Q4 demonstrated the strength of our strategy, including surgical investments, operational improvements, including AI technology and innovations we made which resulted in the year ending on a much stronger footing than it started in Fresh. With respect to Canadian cannabis, we have read all the same news articles and hear the same pundits that say Canadian cannabis is out of favor with investors. Actually, that all cannabis in North America is out of favor with investment — investors. Despite this, we are — with all of our current challenges, we have worked hard demonstrated operational excellence and have proven our business and built an enviable position. And what other consumer products industry does this kind of growth exist for an industry leader?

I don’t know of one, and who can claim our depth of experience to capture future growth in the industry. It will get better and when it does, we will have a clearer leadership position. Let me spend a few minutes clarifying our strategy. When and since we expanded to cannabis we expected the sequence to be, one, launch in markets where our cultivation expertise would be the basis for a competitive and profitable business model. We chose Canada. Two, maintain optionality to enter the U.S. market, which as a number one single country market for cannabis is a huge opportunity. We assigned a value to the very real optionality about Texas space assets as worth much more, assuming produce broke even. Than starting from scratch in the U.S. were legally permissible, as we have done in Canada.

Which brings me to the last event in the sequence, number three, when the U.S. market legally permits us in our case to enter it, which is permissible by NASDAQ and with a strong preference to convert some of our Texas space assets as we have done and proven in Canada. So how is this working out? On number one as you can see, our results in 2022 despite very difficult market and regulatory conditions in Canada, which have happened all player’s profitability, we have built a very competitive and profitable business model. I give us a solid A grade for our efforts, especially when the vast majority of what we have built we have built organically, not through M&A. Number two, has proven more difficult in 2022. In simple terms, the options to enter the U.S. market ended up costing more than expected due to factors I have discussed for the last three quarters.

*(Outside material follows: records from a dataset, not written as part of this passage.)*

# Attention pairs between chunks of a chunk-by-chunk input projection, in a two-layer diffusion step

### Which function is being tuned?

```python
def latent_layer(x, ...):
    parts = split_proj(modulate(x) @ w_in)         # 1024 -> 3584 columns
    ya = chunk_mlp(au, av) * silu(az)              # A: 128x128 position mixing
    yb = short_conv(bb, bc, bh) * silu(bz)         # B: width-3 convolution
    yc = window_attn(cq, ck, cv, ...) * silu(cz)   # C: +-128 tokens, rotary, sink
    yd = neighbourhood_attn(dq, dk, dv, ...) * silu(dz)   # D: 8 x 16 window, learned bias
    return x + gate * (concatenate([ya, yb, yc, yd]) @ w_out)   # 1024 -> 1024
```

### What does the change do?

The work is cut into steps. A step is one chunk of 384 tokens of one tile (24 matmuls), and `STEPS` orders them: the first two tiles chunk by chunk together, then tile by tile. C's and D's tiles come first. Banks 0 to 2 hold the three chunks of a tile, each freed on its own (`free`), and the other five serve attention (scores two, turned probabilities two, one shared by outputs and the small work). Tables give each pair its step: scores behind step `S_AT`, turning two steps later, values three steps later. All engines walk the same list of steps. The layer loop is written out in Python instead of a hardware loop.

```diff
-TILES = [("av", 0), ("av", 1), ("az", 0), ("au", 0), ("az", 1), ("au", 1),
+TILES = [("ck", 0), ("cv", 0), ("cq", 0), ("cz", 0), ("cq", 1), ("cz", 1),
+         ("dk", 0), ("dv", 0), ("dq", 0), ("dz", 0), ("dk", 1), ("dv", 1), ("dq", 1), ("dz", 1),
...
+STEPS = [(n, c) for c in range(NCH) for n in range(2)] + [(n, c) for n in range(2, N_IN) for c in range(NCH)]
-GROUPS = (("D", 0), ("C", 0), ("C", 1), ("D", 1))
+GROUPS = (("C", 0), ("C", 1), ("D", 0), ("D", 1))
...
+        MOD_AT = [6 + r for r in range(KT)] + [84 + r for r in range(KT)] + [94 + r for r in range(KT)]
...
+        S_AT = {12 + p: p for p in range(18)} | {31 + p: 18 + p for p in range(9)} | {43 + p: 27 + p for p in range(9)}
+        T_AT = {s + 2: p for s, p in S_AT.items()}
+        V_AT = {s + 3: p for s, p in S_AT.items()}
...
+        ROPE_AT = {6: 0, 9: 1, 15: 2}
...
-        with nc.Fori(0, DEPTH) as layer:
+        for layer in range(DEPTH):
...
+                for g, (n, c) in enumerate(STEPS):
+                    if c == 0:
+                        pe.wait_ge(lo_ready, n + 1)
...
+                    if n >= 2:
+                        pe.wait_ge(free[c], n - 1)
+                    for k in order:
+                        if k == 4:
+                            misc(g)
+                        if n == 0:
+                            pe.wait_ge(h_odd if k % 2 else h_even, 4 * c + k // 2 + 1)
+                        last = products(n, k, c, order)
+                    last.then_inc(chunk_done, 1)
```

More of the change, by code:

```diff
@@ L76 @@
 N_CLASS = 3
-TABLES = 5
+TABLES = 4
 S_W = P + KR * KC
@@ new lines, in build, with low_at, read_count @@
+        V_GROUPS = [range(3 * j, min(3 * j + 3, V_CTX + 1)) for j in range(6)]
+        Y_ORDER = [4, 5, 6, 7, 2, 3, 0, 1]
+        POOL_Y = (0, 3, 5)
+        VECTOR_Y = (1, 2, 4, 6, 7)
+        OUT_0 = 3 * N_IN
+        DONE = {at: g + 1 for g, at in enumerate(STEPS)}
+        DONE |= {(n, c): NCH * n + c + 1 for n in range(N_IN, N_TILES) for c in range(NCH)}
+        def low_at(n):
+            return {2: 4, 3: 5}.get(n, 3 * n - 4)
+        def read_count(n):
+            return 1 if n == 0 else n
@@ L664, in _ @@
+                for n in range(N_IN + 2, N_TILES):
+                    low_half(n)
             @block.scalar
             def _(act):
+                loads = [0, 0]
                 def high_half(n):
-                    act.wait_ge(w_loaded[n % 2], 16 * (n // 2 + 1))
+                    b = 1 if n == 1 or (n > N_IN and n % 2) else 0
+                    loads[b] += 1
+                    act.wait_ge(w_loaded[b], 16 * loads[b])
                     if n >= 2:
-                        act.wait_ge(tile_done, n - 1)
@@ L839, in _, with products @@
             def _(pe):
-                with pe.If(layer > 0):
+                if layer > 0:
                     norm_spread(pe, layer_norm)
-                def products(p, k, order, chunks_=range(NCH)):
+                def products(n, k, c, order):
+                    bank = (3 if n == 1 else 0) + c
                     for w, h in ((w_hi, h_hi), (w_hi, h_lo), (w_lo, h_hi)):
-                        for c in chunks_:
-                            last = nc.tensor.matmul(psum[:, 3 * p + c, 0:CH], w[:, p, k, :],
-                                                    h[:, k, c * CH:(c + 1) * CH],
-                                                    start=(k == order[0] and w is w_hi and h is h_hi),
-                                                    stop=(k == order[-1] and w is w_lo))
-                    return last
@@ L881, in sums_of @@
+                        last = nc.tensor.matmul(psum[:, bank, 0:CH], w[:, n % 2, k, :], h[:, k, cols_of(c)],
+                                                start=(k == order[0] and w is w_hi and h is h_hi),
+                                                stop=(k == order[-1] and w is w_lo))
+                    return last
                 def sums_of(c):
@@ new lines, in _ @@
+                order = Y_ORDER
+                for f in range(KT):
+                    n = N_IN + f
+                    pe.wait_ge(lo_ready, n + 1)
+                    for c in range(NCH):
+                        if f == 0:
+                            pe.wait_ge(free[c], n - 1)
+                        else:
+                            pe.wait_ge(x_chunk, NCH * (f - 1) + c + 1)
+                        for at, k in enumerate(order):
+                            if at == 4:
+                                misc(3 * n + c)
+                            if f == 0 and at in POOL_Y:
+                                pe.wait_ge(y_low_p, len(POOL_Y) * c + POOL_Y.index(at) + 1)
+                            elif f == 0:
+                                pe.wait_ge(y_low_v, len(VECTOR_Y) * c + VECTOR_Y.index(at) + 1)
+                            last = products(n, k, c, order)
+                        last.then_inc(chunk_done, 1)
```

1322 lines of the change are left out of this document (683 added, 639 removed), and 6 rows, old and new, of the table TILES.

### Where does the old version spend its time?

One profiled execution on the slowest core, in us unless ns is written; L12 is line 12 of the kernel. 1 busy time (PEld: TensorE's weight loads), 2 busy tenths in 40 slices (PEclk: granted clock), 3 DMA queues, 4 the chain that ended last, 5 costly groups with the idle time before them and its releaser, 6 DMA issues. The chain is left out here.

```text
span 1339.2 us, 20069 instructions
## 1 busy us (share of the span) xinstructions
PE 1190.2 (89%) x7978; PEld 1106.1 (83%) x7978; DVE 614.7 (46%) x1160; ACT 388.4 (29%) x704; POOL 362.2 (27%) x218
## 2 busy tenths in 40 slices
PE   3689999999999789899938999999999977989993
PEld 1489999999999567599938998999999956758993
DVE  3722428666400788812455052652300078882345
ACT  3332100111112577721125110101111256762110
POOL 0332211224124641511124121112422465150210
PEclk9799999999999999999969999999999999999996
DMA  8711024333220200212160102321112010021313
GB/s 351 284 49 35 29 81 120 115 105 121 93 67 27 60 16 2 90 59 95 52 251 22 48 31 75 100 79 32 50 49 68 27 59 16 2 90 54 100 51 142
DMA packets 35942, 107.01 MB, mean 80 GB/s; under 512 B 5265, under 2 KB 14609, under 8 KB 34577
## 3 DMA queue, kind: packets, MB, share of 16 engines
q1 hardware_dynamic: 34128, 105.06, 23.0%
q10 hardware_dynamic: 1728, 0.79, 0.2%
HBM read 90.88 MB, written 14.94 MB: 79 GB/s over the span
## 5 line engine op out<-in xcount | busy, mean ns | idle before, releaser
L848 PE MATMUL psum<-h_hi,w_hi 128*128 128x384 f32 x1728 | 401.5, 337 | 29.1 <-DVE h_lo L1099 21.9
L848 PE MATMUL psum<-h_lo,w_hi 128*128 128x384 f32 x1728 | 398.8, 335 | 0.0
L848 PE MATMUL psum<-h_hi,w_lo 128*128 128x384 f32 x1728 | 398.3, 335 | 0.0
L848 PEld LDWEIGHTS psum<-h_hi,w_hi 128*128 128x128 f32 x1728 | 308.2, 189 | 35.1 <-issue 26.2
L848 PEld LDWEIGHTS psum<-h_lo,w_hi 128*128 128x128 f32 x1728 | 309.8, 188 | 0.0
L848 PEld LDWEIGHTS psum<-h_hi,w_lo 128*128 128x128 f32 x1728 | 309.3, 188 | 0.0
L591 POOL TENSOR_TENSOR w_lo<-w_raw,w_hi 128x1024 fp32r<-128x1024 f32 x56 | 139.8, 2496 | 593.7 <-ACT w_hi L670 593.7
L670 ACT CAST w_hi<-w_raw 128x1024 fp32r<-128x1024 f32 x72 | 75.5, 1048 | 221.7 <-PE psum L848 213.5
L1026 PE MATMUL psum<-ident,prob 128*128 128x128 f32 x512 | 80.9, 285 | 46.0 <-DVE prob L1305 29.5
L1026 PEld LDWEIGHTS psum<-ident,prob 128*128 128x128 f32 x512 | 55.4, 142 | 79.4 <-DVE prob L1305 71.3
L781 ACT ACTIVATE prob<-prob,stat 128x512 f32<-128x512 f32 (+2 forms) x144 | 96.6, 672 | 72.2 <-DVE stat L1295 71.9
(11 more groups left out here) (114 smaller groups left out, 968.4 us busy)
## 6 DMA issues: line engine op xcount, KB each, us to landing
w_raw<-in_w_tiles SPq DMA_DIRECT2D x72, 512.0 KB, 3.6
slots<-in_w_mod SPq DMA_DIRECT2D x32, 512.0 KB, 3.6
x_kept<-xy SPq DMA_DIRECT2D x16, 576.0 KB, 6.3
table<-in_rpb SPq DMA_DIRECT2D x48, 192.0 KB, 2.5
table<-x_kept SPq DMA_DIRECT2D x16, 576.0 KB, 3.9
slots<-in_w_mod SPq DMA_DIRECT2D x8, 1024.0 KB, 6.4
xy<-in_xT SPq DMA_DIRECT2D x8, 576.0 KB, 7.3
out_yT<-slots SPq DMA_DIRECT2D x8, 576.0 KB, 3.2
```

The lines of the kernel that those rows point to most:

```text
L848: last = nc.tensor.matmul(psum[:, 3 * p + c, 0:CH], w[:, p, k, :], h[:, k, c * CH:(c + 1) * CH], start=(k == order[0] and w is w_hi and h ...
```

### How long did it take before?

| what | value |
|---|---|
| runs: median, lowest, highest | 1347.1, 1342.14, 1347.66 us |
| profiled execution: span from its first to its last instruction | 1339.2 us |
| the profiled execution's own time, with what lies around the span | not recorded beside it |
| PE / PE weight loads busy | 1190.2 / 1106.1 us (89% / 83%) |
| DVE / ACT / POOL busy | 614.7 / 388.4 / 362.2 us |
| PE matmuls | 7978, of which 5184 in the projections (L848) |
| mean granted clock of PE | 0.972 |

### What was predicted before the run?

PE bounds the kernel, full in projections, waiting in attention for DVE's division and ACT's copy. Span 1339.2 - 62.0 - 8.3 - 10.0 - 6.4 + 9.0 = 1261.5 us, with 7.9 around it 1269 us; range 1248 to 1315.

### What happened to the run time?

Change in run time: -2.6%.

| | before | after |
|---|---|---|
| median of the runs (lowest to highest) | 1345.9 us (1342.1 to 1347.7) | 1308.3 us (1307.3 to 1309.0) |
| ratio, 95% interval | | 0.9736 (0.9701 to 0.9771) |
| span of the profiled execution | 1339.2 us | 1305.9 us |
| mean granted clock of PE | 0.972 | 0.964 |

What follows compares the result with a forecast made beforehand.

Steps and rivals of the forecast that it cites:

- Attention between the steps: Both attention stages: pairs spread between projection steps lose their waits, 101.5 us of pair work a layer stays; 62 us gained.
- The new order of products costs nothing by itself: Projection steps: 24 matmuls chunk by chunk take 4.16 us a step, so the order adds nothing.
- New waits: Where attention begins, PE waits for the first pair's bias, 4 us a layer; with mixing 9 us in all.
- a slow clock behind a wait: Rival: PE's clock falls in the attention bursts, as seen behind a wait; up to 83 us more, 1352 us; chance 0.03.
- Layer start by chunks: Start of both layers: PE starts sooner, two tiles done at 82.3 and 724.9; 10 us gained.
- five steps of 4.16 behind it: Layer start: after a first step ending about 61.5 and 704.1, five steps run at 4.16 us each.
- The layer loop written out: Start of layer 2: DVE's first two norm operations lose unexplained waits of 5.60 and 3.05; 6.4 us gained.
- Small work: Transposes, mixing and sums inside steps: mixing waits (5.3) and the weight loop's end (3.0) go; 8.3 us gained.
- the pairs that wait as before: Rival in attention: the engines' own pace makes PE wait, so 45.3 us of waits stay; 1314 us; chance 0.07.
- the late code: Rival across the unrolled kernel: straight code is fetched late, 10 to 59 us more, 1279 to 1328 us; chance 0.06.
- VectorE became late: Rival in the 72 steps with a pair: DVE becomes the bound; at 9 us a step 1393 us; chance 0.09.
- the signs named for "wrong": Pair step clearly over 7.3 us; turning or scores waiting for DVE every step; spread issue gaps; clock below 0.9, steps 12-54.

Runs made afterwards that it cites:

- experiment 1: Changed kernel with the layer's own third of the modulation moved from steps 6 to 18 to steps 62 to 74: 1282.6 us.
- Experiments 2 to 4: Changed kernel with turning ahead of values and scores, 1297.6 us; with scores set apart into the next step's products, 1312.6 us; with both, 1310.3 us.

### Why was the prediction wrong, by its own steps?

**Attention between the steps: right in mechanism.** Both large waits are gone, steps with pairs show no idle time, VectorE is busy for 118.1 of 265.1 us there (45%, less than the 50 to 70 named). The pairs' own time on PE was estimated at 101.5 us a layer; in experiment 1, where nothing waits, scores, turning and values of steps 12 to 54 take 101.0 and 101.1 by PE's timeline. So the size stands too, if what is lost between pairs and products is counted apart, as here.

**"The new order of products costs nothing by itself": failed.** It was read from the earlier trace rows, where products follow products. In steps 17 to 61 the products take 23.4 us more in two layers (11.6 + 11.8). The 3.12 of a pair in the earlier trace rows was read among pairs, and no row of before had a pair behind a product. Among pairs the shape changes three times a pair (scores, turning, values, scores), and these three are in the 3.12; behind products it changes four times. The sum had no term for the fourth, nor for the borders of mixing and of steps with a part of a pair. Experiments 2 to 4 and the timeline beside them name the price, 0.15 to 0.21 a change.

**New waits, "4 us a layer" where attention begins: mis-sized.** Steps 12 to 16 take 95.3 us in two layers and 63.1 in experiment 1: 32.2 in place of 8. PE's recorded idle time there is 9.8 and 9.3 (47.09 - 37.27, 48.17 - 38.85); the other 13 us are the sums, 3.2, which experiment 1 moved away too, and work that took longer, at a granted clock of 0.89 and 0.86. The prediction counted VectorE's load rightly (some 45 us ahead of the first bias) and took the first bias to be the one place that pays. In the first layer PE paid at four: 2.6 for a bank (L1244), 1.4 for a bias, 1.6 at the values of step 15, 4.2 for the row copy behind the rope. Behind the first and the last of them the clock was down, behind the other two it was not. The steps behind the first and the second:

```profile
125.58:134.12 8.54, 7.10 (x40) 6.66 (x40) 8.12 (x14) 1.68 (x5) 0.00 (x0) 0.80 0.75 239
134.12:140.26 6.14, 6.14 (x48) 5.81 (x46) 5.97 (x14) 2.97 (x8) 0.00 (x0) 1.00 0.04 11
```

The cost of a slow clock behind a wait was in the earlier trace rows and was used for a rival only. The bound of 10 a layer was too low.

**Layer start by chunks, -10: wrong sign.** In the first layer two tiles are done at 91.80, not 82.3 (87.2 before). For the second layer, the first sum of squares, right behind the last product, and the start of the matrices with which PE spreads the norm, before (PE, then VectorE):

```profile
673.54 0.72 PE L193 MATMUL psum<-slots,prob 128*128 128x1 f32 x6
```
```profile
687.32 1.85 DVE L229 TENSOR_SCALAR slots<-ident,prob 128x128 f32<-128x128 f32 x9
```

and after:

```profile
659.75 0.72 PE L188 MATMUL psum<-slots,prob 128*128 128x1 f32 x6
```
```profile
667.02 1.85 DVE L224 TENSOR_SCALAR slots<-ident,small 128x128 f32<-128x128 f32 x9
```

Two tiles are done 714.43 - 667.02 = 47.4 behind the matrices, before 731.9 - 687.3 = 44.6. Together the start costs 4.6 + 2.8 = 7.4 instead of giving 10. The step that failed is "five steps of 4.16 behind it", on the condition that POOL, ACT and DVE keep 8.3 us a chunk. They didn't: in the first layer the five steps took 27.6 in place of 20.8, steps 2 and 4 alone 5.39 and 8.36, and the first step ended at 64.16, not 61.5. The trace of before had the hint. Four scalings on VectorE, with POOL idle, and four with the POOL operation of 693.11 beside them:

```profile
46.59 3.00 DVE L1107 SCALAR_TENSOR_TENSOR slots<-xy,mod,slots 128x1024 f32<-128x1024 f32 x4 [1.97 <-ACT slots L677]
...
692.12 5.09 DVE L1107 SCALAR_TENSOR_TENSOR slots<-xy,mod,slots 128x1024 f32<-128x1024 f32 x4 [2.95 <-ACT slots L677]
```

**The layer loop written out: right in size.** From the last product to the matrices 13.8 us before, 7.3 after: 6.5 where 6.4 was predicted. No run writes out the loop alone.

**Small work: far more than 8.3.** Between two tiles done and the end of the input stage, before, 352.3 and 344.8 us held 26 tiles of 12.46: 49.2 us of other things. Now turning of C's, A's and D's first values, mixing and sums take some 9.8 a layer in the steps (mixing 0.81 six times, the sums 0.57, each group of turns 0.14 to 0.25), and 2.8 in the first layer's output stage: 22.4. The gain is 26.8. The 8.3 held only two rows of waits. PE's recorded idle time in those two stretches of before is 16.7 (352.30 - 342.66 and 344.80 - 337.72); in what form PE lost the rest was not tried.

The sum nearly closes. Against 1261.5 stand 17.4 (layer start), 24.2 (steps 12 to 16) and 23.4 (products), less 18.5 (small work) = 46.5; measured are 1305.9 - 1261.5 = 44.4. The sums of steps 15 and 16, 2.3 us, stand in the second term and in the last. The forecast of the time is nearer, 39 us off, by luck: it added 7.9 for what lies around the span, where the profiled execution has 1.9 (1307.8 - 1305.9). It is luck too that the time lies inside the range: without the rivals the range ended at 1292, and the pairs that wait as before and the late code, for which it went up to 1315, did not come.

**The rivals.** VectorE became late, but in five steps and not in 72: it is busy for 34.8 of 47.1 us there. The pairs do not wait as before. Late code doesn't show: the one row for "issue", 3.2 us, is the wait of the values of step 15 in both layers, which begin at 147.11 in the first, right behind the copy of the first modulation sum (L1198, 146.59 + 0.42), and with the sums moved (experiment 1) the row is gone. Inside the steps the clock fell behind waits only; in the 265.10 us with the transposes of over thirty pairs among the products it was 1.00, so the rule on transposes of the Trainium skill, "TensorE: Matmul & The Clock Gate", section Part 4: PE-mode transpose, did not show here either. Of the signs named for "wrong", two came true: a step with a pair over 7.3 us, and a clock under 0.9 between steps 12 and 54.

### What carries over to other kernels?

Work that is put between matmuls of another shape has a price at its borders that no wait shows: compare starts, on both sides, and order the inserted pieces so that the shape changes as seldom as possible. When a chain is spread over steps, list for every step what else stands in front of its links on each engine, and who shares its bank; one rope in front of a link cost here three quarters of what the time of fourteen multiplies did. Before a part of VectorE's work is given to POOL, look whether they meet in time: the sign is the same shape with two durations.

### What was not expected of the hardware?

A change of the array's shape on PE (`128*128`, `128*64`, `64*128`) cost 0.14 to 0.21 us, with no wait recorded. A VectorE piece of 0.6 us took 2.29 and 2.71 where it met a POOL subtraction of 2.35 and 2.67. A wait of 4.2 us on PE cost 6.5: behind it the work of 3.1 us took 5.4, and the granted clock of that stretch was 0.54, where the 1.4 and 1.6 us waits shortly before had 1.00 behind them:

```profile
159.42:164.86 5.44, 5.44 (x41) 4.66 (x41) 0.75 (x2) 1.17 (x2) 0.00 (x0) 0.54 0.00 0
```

2022 hurt the option value. So I’d give us a D for this part of the strategy last year. A number three, our original expectations were that restrictions would be addressed by Washington and the legislative actions in 2022, at least after the midterms at the latest, which we extended later on to the lame duck session ending in January of this year. You probably guessed that I would assign an F to the efforts in Washington. But I’d also give us a C as it’s our job to manage in a regulated market as well, we would never run a business the way Washington was itself. We recognize it to improve our average. To do so we are attacking all assumptions about entering the U.S. market. Starting with the need to improve and de risk of Fresh business results.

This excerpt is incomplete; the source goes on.